Most modern keyboards that emulate the Hammond organ also include a Leslie simulator, including Hammond's own XK-3c and the Nord Electro. However, there is still a market for standalone simulators. Hughes & Kettner's Rotosphere has received good reviews for accurately producing the sound of a Leslie speaker with a tube amplifier. The Neo Ventilator has been particularly praised for its accuracy in emulating the sound of a Leslie. Sound on Sounds Mark Ashfield described it in 2011 as "quite simply the best Leslie speaker simulator to date", while a Keyboard Magazine reviewer was "blown away by how authentic the Ventilator sounds". In 2013, Hammond-Suzuki started manufacturing their own Leslie simulator in a stomp box.

==Notable users==

===Early adopters===
Leslie never advertised his speakers. After demonstrating a prototype with Bob Mitchell, an organist with radio station KFI in Los Angeles, a contract was made to install another prototype in the station's studios, where Mitchell would be the only organist authorized to use it. Mitchell was so impressed that he tried to patent the speaker, but discovered that he could not. Soon afterwards, Mitchell became an organist with the Mutual Broadcasting System, and played a Hammond with the Leslie on its shows, ensuring national exposure for the sound. The Leslie was subsequently a standard component of several notable jazz organists, including Jimmy Smith, Jack McDuff, Jimmy McGriff and Shirley Scott. Graham Bond was the first notable British organist to play a Hammond through a Leslie.

===Pioneering usages===
Although the Beatles are often credited as such, they were not the first to experiment with processing other sounds through a Leslie speaker.

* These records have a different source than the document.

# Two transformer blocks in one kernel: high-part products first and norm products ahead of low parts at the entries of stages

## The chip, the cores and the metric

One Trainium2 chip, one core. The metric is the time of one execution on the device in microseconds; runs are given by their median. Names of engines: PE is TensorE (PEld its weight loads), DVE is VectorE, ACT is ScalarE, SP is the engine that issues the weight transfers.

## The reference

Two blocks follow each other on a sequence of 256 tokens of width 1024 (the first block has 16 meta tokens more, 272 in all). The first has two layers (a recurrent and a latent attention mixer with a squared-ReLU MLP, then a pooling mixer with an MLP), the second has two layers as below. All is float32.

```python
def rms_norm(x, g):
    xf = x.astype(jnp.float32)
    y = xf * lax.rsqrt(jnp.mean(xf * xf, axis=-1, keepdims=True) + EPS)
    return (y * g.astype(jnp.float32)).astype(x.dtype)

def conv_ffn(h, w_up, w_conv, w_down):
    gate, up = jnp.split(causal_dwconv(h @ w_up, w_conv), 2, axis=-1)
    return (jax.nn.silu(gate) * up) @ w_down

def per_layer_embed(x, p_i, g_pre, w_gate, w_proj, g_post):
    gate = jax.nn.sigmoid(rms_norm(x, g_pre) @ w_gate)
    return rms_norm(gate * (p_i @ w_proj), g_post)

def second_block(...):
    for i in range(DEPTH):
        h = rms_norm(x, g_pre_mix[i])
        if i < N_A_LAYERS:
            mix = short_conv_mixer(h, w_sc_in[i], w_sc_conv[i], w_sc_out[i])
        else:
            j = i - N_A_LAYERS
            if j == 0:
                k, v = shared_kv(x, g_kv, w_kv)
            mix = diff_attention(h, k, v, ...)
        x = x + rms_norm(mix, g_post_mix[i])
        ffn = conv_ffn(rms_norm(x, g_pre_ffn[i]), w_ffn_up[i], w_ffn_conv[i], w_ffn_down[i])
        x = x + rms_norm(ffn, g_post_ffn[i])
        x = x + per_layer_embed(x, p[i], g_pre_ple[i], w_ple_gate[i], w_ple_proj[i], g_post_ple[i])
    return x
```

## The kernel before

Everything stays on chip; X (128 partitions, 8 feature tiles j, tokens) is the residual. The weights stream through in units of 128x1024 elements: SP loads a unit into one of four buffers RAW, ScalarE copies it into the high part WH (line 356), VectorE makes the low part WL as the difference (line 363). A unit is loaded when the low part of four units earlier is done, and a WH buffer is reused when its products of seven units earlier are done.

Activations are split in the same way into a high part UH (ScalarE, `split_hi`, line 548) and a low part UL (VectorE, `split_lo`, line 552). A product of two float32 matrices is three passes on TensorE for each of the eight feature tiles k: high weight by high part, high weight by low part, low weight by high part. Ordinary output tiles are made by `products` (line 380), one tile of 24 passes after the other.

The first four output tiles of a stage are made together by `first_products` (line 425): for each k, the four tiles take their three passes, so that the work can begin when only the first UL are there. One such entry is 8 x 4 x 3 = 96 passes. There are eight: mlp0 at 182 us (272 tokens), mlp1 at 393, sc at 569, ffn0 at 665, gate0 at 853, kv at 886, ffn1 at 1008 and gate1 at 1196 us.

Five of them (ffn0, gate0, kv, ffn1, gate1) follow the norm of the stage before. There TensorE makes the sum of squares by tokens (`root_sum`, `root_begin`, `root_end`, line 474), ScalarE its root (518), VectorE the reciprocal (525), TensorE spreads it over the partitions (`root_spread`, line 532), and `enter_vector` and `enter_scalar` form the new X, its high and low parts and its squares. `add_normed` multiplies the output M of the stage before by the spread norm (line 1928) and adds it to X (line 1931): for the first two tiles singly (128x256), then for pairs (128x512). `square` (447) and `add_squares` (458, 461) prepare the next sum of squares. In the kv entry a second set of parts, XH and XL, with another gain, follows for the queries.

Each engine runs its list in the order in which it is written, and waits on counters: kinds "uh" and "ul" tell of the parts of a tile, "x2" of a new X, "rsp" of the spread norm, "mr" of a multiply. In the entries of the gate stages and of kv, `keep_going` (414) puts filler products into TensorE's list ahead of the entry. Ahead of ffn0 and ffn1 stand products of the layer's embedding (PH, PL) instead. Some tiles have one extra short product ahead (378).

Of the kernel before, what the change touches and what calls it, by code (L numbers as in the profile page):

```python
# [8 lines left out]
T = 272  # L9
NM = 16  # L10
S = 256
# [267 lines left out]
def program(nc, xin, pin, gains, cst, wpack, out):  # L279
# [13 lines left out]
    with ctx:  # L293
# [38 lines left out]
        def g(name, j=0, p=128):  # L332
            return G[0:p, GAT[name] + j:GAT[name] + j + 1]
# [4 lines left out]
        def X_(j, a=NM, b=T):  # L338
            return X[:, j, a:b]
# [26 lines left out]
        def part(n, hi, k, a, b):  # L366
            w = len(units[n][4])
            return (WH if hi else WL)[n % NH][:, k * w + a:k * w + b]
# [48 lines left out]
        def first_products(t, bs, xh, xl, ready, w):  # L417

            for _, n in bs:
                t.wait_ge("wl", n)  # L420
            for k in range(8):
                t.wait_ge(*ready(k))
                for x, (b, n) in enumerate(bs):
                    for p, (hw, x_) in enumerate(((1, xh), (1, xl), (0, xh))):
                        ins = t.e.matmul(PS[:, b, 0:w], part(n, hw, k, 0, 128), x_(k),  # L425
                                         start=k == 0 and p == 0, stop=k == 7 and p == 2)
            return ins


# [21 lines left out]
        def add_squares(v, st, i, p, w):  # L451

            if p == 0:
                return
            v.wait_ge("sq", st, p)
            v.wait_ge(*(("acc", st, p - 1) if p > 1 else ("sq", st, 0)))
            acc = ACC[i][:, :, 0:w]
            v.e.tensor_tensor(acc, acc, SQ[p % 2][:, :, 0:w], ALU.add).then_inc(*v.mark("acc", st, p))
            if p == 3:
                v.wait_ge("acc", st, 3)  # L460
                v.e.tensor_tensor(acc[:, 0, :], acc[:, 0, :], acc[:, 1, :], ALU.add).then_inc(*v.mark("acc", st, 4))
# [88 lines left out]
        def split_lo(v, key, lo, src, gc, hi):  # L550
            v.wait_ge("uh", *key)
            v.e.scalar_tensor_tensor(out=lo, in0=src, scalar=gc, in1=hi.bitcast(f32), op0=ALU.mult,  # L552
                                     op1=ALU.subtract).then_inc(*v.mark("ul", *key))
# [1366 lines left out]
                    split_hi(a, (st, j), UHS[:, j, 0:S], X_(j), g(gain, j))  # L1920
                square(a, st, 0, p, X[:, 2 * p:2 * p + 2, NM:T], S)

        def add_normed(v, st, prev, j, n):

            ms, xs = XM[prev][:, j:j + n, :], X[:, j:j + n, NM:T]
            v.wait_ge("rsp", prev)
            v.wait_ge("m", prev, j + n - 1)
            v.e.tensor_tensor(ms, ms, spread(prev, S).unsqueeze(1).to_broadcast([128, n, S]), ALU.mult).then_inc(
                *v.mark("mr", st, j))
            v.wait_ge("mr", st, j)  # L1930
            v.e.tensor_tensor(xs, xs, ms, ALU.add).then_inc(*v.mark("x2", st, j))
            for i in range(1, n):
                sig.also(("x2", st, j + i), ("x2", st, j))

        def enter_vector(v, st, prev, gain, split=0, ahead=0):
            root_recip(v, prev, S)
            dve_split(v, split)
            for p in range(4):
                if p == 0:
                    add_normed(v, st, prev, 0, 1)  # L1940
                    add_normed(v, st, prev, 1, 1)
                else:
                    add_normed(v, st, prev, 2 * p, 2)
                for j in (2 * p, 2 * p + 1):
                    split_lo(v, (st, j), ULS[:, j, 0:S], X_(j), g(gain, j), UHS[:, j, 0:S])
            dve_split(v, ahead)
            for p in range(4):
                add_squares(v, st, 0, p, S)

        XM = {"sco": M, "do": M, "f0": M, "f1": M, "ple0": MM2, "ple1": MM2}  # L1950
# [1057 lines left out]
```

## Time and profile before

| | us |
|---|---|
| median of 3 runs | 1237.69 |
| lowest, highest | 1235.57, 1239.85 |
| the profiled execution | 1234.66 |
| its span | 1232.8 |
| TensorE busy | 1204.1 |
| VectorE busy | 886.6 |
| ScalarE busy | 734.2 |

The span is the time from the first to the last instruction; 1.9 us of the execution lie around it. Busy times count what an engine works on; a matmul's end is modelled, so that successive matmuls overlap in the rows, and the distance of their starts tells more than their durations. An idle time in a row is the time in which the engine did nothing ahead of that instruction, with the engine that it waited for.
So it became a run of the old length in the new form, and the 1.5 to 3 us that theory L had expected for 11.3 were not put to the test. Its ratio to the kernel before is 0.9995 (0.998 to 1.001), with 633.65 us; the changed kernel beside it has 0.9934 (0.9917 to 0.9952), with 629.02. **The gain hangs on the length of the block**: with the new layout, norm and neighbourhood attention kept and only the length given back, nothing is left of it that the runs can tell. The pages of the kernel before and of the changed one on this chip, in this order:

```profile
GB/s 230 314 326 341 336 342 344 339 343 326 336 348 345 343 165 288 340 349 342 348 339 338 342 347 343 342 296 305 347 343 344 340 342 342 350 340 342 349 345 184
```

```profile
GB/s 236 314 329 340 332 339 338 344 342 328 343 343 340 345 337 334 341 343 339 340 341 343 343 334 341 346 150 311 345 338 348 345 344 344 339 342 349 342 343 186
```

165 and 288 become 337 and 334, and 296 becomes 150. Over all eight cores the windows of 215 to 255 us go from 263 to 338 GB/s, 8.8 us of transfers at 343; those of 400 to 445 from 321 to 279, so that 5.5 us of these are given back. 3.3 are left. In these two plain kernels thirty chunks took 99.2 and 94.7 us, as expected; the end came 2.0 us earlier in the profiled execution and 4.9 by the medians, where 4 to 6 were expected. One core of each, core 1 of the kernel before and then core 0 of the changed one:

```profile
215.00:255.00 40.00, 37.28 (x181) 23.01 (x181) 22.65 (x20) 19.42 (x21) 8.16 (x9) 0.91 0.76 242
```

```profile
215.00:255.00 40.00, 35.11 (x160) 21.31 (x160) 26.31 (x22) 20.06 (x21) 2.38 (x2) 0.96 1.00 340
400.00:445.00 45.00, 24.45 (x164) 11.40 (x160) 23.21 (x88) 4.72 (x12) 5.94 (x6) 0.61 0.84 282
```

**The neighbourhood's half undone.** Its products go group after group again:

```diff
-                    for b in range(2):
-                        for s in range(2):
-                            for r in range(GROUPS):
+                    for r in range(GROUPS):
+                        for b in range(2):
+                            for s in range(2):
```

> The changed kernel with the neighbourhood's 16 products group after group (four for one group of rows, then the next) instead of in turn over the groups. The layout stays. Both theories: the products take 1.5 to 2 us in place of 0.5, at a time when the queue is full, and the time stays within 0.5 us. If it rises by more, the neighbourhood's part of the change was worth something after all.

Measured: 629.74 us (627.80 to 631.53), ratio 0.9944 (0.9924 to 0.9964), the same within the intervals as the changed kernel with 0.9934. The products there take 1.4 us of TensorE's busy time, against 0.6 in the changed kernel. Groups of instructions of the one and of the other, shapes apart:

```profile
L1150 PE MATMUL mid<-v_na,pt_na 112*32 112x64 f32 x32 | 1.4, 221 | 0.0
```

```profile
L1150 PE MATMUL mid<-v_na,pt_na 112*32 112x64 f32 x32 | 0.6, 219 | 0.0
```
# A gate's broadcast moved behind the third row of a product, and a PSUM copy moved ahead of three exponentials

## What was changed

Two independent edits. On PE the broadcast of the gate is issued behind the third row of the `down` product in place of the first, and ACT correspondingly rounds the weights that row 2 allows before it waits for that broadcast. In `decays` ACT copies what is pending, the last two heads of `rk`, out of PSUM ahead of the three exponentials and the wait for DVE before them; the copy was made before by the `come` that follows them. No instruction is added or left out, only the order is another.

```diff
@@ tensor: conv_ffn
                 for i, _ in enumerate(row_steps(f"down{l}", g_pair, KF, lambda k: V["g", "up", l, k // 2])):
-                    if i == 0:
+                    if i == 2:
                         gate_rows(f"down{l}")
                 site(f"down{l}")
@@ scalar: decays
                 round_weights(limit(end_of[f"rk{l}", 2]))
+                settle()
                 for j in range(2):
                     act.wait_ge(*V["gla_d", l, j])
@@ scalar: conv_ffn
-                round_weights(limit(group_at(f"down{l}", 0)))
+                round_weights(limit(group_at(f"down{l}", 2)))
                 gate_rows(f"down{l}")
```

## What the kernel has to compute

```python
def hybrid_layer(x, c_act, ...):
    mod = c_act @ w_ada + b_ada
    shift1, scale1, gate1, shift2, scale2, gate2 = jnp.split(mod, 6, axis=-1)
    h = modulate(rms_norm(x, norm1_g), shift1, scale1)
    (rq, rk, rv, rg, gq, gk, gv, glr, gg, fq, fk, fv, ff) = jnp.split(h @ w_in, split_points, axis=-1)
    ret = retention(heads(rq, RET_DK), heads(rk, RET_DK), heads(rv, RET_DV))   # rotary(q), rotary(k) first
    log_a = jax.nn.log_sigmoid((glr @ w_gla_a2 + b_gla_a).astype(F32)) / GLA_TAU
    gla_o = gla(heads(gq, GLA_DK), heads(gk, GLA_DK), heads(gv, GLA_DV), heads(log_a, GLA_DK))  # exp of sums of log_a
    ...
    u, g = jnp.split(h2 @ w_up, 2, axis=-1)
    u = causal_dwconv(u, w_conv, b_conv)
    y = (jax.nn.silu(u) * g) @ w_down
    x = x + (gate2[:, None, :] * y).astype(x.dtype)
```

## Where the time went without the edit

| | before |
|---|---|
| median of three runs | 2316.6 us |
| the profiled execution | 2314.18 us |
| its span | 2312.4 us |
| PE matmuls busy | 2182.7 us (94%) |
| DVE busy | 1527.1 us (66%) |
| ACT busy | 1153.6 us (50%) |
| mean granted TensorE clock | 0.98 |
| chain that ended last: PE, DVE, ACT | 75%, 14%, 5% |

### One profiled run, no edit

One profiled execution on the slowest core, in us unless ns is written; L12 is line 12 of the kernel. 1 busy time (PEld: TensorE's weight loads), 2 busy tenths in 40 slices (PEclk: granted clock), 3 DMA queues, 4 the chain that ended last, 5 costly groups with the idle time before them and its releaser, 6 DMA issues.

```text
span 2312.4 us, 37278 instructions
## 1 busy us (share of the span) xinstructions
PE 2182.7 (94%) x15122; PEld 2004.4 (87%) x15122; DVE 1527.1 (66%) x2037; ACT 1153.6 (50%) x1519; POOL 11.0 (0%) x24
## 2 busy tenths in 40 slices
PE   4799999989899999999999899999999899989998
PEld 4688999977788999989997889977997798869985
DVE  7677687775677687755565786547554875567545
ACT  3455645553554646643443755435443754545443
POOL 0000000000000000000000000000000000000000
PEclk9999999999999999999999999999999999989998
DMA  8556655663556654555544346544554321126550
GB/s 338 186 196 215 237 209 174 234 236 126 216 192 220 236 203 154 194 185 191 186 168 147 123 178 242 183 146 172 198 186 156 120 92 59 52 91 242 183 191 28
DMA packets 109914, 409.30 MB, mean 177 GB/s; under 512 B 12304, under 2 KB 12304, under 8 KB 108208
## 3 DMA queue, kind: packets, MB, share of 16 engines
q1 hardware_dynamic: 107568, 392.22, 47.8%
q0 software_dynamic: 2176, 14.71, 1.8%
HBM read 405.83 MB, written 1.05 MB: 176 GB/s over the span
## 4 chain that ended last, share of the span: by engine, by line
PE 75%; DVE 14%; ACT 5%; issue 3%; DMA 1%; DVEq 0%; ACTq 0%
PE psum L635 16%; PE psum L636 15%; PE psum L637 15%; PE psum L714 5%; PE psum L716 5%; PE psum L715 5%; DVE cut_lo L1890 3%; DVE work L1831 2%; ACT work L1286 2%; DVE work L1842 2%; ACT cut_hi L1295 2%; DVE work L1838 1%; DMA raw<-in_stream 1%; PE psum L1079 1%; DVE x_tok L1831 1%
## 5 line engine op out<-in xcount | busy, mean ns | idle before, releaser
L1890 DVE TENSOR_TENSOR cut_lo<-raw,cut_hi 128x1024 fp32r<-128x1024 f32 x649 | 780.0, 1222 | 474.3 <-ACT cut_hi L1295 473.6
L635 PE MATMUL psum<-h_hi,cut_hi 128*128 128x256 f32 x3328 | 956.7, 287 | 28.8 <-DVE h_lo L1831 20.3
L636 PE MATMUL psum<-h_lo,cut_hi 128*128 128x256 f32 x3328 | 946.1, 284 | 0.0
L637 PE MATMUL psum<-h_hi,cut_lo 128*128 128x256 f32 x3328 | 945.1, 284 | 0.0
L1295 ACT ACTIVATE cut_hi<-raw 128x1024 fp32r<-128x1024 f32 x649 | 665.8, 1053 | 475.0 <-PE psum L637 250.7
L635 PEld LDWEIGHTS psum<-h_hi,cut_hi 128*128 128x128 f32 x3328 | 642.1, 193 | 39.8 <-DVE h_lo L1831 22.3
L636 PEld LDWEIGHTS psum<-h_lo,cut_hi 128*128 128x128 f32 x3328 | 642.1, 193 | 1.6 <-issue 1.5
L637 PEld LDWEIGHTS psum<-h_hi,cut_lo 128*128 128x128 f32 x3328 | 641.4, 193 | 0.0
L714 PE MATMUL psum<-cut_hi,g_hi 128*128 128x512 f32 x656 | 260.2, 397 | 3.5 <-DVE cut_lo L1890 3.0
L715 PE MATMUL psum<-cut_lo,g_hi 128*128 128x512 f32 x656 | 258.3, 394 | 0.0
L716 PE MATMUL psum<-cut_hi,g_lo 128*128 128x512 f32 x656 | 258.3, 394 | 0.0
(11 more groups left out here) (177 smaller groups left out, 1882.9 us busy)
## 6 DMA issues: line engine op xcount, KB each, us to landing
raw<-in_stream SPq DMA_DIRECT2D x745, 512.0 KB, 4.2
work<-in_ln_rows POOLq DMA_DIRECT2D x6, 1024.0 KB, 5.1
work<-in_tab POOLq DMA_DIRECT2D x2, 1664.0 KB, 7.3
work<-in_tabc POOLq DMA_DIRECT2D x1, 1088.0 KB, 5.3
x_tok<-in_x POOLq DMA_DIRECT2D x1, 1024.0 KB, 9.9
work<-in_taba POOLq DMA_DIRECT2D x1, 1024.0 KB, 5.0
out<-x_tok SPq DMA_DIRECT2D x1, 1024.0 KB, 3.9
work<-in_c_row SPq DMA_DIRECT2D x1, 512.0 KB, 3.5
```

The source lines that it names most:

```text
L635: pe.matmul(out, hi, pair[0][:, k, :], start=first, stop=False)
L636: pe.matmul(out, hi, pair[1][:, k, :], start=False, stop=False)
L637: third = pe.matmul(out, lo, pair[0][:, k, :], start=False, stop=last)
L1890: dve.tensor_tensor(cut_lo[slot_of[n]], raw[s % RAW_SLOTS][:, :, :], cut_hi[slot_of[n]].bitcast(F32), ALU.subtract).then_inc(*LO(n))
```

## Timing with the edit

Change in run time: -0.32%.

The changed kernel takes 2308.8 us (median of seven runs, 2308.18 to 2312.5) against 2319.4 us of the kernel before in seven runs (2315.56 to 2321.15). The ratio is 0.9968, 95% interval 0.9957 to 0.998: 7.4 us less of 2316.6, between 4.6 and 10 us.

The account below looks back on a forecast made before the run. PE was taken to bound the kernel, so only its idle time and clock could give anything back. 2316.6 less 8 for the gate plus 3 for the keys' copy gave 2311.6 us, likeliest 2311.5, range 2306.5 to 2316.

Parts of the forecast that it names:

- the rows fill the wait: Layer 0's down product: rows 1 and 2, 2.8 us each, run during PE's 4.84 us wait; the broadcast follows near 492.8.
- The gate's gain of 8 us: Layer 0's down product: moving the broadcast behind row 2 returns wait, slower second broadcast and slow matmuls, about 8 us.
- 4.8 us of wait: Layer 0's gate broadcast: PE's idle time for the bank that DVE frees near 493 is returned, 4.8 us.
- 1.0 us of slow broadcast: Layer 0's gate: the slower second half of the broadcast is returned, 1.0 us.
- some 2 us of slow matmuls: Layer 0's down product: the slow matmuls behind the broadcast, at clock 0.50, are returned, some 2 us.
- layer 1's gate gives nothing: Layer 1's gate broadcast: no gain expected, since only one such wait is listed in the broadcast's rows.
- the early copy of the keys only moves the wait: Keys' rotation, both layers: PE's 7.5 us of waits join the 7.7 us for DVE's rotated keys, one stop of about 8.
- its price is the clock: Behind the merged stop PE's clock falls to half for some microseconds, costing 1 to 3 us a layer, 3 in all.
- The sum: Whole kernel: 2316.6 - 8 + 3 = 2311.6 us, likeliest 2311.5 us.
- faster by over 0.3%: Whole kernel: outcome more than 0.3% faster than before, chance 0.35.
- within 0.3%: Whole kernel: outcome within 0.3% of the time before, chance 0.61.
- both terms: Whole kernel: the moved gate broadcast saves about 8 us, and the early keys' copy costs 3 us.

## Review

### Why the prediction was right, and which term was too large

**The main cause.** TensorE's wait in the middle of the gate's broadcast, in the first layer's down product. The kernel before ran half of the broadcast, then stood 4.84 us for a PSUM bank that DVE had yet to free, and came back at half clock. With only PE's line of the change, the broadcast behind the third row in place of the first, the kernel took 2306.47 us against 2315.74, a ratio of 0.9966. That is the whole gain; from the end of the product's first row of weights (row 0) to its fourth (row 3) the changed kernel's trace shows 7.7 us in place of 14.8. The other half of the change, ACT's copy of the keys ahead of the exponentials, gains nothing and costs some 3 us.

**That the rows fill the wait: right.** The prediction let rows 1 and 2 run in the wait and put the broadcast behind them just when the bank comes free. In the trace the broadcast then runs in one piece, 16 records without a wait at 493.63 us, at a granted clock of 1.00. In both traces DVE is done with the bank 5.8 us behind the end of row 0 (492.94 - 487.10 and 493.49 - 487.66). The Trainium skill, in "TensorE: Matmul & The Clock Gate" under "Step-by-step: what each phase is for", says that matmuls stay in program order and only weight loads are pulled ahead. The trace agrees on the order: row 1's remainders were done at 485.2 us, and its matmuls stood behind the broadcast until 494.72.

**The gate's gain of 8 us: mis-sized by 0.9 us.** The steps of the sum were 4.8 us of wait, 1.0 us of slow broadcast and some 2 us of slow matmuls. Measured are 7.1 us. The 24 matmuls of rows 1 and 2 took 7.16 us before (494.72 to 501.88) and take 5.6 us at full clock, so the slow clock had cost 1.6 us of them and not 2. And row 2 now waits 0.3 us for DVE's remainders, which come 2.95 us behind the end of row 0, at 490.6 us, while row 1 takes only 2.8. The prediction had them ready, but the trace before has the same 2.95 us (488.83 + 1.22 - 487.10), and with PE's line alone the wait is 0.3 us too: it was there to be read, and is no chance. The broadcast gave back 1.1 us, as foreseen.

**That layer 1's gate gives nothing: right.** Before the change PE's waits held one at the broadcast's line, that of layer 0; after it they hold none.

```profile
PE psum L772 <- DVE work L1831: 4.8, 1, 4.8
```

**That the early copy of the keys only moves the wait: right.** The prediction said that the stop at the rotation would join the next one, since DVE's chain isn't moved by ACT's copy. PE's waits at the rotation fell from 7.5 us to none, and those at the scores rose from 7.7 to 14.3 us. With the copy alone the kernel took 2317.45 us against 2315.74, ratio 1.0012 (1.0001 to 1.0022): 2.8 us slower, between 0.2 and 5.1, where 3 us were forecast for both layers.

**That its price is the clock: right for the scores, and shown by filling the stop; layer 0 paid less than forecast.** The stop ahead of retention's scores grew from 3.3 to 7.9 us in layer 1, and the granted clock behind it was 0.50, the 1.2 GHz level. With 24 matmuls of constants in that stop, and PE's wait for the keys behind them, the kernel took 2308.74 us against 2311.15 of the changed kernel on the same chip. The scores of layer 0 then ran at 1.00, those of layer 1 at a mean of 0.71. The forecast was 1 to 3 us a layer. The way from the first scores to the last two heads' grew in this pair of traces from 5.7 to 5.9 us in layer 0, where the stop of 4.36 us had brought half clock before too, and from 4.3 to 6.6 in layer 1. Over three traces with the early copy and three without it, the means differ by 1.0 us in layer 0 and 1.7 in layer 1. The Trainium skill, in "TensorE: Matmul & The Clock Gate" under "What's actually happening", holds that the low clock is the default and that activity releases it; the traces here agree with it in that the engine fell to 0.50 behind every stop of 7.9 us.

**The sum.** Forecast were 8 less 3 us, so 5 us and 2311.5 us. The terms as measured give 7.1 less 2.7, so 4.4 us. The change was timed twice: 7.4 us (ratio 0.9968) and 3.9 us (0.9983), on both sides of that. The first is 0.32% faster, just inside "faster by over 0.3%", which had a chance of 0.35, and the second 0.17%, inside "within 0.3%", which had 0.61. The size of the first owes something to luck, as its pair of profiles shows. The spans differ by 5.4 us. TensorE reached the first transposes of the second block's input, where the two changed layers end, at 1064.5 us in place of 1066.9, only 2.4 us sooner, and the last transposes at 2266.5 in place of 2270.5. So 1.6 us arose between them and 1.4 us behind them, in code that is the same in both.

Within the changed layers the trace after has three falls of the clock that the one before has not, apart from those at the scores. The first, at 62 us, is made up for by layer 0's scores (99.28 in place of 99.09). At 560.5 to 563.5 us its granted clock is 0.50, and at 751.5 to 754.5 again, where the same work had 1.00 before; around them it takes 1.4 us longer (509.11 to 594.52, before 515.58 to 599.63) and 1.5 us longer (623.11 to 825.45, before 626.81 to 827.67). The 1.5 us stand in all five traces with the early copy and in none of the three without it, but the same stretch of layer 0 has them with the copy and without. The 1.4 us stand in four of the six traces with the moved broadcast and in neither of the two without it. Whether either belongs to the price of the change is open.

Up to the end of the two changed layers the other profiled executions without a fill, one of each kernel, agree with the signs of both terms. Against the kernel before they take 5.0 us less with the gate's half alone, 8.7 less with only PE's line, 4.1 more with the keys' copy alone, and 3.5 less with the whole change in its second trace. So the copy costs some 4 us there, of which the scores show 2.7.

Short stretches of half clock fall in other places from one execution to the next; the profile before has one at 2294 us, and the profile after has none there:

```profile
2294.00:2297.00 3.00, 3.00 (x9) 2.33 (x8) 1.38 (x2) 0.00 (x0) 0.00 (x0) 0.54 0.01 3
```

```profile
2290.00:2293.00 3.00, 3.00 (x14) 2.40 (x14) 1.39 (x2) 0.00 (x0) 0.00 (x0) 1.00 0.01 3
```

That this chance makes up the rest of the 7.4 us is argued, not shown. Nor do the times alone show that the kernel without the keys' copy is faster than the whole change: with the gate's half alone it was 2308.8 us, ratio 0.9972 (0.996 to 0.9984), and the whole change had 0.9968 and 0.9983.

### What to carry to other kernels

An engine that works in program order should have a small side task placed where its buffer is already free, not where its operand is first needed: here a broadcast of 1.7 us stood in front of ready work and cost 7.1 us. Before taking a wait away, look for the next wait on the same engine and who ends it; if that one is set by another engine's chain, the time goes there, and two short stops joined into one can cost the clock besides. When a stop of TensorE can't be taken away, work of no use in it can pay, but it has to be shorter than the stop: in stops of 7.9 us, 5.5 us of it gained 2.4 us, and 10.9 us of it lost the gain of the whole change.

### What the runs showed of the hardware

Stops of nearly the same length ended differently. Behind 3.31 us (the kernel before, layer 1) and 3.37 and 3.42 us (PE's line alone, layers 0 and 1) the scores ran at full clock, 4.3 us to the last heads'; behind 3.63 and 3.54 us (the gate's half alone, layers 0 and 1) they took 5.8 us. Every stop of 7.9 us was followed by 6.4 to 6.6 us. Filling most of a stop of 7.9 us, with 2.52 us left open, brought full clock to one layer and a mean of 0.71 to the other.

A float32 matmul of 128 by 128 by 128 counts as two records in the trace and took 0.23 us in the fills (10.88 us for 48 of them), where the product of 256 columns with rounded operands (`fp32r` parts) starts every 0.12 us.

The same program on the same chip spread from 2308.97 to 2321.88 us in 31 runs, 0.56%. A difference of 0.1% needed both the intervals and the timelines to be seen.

Producer Lou Adler had been experimenting with the technique as early as 1963, and one of the first recordings to feature vocals recorded through a Leslie speaker was the 1964 single "She Rides with Me", written by Beach Boys leader Brian Wilson and performed by singer Paul Petersen. According to Petersen, "I got a call from Lou Adler on New Years Eve 1963 in Las Vegas. He asked me to come to LA right away to cut a Brian Wilson song. When I got to RCA's studio, the track had already been cut by Brian. The only people there were Lou and two engineers. Lou rigged up the Leslie organ sound for the vocals, and that was it." Adler also used the effect on the simultaneously released "He Don't Love Me" by Shelley Fabares. Wilson himself used the effect on the guitar sound for the Beach Boys' July 1965 song "You're So Good to Me".

Although "She Rides with Me" was not a hit record, Leslie-processed sounds soon became a prominent feature of psychedelic music. The Beatles first recorded with a Leslie in June 1965 when George Harrison was overdubbing one of his lead guitar parts on "It's Only Love". According to author Andy Babiuk, the band's "Tomorrow Never Knows" (1966) marked the first time that a vocal was recorded using a microphone wired directly into the input of a Leslie, after John Lennon had asked for his voice to sound "as though I'm the Dalai Lama singing from the highest mountain top". They went on to use a Leslie throughout the sessions for Revolver in 1966.

The Beatles inspired others to use the speaker. Harrison played through a Leslie in his guest appearance on Cream's song "Badge" (1969), and Richard Wright used a similar setup when recording with Pink Floyd.

During the Drum Corps International (DCI) 2026 marching season, the Bluecoats Drum and Bugle Corps utilized eight custom, self-contained on-field Leslie speaker rigs during key moments of their production titled "Gravity and Grace." Its inclusion in the show was considered an innovative and groundbreaking moment in DCI and marked the first time a Leslie speaker had been used on-field as part of a drum and bugle corps show.